'ABD İran'a gizlice sızdı' iddiası
Abone olThe New Yorker, ABD'nin İran'da örtülü bir operasyonla, potansiyel nükleer, kimyasal ve füze hedeflerini tespit etmek üzere gizli keşif çalışmaları yaptığını öne sürdü.
Ödüllü gazeteci Seymour Hersh'in imzasını taşıyan haberde,
İran'da bu tür faaliyetlerin yürütüldüğünden şüphelenilen en az üç
düzine bölgenin tespiti amacıyla gerçekleştirilen istihbarat ve
gizli keşif görevinin, geçtiğimiz yazdan bu yana devam ettiği ifade
edildi.
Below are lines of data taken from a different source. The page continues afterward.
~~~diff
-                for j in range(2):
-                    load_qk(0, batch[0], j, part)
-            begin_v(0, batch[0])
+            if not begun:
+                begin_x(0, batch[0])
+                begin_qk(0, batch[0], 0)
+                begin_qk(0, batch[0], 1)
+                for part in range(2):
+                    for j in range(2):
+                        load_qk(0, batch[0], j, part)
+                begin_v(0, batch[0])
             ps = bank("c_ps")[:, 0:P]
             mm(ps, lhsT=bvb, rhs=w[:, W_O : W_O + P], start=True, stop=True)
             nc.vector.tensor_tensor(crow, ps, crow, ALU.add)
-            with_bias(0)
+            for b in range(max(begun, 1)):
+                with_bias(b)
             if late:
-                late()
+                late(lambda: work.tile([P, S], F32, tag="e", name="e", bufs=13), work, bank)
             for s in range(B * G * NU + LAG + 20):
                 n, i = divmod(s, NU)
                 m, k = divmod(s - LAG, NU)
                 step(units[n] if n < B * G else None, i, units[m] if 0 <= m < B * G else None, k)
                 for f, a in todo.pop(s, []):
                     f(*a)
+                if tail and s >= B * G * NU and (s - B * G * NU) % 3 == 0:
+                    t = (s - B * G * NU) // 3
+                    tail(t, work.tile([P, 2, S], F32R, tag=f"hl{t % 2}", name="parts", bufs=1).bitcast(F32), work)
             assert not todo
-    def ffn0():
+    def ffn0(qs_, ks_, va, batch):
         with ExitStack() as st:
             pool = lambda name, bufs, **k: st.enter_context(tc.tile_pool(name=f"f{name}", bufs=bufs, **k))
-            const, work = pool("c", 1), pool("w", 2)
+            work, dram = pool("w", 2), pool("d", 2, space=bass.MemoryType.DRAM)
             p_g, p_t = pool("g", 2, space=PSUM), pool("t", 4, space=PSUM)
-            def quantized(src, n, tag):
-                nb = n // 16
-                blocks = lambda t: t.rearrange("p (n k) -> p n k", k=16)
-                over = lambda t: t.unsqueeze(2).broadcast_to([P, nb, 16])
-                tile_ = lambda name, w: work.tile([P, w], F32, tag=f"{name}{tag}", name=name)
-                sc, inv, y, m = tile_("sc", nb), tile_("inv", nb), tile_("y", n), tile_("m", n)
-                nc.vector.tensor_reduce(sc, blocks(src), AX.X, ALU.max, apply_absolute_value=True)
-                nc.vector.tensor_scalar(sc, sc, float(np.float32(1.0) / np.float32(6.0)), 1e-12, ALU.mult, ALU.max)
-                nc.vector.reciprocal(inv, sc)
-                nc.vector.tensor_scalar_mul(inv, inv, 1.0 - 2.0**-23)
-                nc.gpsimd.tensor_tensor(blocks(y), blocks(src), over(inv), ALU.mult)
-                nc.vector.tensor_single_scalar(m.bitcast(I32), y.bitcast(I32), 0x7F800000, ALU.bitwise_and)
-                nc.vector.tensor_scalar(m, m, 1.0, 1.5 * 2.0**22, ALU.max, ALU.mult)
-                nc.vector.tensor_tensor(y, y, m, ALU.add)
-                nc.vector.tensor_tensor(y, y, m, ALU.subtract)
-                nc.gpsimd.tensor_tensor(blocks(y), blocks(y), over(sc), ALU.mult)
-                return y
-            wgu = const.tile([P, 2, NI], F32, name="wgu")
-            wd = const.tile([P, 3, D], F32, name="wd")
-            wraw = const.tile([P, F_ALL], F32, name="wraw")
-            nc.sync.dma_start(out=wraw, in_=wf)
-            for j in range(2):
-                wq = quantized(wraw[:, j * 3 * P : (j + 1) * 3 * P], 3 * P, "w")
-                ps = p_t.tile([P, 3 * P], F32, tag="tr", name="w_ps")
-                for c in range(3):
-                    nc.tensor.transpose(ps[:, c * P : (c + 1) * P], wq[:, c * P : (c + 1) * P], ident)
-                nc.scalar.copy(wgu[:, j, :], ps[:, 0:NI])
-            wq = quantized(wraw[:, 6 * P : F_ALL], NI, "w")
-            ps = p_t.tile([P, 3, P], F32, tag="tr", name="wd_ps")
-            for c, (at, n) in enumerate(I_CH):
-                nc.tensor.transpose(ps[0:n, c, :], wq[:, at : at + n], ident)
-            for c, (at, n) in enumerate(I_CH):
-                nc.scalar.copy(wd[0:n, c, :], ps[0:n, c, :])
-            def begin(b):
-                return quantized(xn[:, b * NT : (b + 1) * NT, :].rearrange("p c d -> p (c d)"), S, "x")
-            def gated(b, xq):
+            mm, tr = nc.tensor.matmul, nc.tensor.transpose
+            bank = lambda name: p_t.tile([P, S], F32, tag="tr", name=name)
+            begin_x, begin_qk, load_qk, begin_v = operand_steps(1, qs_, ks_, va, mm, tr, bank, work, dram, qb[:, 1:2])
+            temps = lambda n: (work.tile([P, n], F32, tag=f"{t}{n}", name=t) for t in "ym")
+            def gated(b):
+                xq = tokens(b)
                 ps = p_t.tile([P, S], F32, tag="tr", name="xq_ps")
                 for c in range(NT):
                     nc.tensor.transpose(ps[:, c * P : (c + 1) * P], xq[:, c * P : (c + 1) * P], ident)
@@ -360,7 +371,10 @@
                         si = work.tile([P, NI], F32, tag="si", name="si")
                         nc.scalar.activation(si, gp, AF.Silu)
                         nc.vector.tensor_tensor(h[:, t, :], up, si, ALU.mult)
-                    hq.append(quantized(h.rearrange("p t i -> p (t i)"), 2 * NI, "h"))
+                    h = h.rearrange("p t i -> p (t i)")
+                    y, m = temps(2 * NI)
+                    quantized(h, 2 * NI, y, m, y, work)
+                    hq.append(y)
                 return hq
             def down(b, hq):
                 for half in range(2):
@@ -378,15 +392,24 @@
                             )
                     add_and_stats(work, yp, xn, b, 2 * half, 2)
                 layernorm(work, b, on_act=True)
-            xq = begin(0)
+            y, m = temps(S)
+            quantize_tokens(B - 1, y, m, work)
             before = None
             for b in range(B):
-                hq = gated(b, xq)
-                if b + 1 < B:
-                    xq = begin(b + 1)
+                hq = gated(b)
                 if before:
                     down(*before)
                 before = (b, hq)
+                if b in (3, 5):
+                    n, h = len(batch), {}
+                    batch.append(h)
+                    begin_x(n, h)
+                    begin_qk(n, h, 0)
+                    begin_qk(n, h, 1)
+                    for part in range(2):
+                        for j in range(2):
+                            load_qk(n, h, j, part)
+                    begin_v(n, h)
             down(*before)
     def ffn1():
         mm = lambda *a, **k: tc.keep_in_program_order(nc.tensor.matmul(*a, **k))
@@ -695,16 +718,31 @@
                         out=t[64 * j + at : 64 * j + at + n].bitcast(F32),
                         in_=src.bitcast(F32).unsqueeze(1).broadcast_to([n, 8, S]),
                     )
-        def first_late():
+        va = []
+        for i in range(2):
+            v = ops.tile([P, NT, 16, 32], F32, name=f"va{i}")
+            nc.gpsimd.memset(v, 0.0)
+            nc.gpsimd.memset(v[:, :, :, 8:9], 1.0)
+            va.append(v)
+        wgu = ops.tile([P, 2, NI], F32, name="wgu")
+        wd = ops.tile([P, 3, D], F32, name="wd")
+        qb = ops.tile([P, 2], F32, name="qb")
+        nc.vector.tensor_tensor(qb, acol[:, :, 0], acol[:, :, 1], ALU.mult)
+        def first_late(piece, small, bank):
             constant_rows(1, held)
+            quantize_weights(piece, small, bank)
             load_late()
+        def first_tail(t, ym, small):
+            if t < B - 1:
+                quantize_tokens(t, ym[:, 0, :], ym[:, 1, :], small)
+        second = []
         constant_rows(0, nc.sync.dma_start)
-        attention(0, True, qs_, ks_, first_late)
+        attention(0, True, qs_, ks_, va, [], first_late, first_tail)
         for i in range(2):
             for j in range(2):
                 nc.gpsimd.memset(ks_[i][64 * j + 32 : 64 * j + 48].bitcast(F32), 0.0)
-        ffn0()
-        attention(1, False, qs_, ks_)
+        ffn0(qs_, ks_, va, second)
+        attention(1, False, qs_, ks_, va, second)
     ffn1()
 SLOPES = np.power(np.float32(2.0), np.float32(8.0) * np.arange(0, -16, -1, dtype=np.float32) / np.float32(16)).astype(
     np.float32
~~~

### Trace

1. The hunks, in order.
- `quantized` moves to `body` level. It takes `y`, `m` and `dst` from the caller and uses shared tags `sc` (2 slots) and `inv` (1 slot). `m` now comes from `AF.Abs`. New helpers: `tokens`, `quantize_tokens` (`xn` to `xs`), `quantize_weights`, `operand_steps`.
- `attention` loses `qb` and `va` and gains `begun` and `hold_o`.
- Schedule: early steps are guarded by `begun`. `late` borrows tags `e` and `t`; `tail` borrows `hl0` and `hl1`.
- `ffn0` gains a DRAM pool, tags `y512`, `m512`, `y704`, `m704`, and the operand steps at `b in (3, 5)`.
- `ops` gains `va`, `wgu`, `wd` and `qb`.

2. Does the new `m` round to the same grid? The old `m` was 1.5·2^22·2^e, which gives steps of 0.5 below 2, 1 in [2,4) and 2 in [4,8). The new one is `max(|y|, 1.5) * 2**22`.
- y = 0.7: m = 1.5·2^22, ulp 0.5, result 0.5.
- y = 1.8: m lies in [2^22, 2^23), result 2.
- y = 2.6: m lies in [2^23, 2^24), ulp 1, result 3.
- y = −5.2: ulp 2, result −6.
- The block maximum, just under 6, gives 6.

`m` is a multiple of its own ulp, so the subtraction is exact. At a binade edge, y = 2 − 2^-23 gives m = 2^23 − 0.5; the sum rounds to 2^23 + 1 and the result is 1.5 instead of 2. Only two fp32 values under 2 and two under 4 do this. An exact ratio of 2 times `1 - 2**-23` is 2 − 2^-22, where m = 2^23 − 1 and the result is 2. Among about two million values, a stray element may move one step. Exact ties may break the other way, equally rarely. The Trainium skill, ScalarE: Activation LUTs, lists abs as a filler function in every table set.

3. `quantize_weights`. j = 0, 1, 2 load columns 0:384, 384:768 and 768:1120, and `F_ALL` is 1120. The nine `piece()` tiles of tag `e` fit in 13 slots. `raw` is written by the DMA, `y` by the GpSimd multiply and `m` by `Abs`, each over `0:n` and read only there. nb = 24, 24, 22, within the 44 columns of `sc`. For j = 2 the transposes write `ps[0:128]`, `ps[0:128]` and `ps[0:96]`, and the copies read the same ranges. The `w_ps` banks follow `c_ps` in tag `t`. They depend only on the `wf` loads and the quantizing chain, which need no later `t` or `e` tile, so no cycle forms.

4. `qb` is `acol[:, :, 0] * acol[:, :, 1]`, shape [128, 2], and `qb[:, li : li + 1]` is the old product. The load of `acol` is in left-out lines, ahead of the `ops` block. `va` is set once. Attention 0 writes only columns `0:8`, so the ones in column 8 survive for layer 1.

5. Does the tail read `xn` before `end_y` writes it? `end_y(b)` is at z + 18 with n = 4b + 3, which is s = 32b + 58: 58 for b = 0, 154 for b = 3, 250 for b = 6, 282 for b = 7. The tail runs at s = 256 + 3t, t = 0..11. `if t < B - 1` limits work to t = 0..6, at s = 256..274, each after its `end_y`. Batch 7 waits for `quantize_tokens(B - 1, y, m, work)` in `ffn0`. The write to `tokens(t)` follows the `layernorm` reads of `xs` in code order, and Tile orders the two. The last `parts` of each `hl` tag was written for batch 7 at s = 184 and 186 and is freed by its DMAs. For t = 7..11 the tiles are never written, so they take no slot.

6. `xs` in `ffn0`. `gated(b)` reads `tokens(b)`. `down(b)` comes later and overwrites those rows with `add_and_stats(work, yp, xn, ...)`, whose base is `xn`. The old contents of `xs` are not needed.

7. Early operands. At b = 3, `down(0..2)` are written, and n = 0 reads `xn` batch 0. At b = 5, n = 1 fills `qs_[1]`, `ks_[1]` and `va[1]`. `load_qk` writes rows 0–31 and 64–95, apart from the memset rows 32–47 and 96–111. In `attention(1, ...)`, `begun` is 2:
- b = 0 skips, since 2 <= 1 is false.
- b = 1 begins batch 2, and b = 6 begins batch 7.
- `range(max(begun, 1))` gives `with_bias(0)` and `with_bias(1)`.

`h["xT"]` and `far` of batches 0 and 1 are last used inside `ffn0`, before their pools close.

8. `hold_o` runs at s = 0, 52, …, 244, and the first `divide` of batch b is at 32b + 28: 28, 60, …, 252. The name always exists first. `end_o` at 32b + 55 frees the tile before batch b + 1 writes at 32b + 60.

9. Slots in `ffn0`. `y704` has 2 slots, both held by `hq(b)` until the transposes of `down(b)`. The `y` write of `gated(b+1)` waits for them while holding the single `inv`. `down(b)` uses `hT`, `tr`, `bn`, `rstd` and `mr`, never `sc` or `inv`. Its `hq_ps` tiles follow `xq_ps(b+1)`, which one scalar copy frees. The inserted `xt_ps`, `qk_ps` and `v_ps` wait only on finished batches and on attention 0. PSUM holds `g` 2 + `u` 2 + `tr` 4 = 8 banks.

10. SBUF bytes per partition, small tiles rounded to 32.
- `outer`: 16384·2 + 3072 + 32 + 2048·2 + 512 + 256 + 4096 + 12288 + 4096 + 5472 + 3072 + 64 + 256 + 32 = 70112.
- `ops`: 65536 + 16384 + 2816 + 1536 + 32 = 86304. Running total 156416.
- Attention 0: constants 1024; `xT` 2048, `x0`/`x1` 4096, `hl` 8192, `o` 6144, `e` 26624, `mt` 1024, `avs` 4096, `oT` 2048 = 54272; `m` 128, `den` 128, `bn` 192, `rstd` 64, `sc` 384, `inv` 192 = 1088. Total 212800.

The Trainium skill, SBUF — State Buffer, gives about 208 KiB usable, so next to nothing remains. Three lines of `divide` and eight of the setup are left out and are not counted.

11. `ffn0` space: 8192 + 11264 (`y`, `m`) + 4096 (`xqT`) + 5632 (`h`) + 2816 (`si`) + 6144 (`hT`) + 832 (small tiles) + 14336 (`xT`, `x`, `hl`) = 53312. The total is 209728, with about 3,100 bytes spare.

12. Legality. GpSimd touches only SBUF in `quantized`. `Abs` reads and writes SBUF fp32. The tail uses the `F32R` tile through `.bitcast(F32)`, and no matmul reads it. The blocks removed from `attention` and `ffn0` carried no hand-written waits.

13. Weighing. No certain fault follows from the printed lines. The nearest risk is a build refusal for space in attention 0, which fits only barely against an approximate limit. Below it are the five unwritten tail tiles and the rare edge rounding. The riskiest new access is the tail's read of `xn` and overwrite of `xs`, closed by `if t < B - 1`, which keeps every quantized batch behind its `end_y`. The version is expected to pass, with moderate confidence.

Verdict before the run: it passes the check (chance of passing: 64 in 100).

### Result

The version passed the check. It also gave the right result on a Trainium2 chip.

Haberde, ABD Savunma Bakanlığı Pentagon ile yakın bağları
olan bir hükümet danışmanının ''Pentagon'daki siviller İran'a
girmeyi ve bu ülkede mümkün olduğunca fazla sayıdaki askeri
altyapıyı imha etmeyi istiyor'' dediği aktarıldı. Dergi haberinde,
yüksek düzeyli eski bir istihbarat görevlisinin de ''Bu teröre
karşı bir savaş ve Irak bu savaşın sadece bir cephesi. Bush
yönetimi, buna büyük bir savaş alanı olarak bakmaktadır. Bir
sonraki adımda, İran saldırısını göreceğiz'' dediğini kaydetti.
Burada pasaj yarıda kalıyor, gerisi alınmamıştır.